Quant à cette dernière, elle va précisément consister dans l’expansion commerciale et coloniale, qui débute à la fin du Moyen Âge et qui s’est poursuivie durant tous les temps modernes, sur la base des acquis du féodalisme et de sa subversion par les prodromes de la formation des rapports capitalistes de production. Expansion dont les principaux aspects seront la découverte et la colonisation des Amériques ; l’afflux en Europe de métaux précieux liés au pillage et à l’exploitation minière de ces mêmes Amériques ; le développement du système de plantations esclavagistes toujours aux Amériques et la traite négrière qui les ravitaillera en main-d’œuvre depuis les côtes africaines ; la conquête des marchés asiatiques et le début de la colonisation de certaines contrées orientales ; la rivalités entre puissances européennes pour s’approprier ces flux de richesses marchandes et monétaires, exacerbée par la mise en œuvre de politiques mercantilises, dégénérant régulièrement en guerres qui finiront par prendre une dimension mondiale ; la nécessité par conséquent d’un renforcement militaire mais aussi administratif et fiscal des États européens ; la nécessité de développer aussi le crédit public ; etc. Le tout élargissant l’échelle et accélérant le rythme de l’accumulation du capital sous toutes ses formes, en réunissant notamment les conditions de ce qu’on nomme habituellement la révolution industrielle, et en permettant la montée en puissance de la bourgeoisie comme classe sociale.

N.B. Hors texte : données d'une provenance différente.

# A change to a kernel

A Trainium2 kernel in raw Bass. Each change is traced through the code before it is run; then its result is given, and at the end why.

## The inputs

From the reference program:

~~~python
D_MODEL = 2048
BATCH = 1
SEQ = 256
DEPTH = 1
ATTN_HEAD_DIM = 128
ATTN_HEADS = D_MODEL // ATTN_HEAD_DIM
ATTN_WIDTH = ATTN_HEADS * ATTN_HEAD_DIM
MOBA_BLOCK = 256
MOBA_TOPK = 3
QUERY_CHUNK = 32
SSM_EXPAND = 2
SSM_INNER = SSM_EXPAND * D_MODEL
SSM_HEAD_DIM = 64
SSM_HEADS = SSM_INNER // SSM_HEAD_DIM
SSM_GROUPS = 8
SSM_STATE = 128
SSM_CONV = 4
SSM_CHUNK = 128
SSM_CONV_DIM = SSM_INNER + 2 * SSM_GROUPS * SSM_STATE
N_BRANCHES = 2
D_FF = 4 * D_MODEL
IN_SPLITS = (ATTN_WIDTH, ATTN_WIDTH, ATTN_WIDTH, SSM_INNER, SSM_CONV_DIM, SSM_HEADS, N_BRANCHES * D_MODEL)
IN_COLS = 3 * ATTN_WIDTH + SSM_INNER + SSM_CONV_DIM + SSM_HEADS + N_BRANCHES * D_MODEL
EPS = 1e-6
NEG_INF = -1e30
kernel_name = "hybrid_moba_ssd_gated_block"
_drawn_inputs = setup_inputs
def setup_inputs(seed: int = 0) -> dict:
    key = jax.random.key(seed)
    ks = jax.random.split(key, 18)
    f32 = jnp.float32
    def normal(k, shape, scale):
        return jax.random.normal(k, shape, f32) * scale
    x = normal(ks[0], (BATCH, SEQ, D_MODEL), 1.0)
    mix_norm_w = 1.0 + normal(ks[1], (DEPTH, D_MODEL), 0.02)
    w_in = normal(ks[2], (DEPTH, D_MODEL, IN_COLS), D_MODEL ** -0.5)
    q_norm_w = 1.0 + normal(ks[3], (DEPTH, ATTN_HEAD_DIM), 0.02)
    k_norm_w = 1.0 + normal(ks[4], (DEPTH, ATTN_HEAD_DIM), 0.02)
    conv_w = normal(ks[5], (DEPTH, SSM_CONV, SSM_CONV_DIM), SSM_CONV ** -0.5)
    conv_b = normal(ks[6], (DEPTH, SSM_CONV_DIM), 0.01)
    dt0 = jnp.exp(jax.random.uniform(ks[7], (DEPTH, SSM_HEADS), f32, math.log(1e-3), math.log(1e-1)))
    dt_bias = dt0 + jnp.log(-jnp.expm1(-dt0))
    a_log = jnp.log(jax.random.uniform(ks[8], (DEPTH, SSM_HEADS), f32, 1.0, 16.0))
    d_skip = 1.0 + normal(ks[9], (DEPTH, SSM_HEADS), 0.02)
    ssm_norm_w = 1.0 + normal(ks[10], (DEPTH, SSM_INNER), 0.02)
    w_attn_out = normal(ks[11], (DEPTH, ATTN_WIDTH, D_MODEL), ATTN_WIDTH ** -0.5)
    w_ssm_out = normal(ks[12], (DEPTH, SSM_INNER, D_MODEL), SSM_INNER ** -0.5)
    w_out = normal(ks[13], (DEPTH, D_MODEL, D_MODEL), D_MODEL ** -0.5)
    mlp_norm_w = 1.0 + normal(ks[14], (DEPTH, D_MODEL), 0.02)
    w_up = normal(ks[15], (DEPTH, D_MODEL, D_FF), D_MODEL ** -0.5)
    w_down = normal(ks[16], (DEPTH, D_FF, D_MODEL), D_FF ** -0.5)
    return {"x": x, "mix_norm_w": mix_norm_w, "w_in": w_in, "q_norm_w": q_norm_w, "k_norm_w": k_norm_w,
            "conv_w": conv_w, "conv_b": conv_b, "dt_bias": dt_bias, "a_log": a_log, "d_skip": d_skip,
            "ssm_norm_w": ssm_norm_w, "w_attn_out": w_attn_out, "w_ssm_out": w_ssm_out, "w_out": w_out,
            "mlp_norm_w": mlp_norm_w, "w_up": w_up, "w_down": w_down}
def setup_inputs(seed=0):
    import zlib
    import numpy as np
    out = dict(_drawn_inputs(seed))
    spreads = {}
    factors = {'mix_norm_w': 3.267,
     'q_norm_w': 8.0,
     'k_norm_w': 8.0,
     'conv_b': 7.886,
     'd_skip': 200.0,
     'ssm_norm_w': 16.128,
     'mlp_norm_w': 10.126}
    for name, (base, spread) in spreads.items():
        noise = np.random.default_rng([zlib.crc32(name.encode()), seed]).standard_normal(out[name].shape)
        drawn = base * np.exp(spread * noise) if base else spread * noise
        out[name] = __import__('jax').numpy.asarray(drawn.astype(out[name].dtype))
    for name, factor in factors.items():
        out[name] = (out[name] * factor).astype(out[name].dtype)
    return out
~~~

En somme, c’est à la faveur de cette première mondialisation, par laquelle l’Europe a commencé à s’instituer en centre du monde, en organisant et contrôlant les relations économiques, politiques, culturels entre l’ensemble des civilisations de la planète, que le rapport capitaliste de production s’est parachevé dans le mouvement même par lequel il donnait, simultanément, à l’Europe les moyens de sa domination mondiale.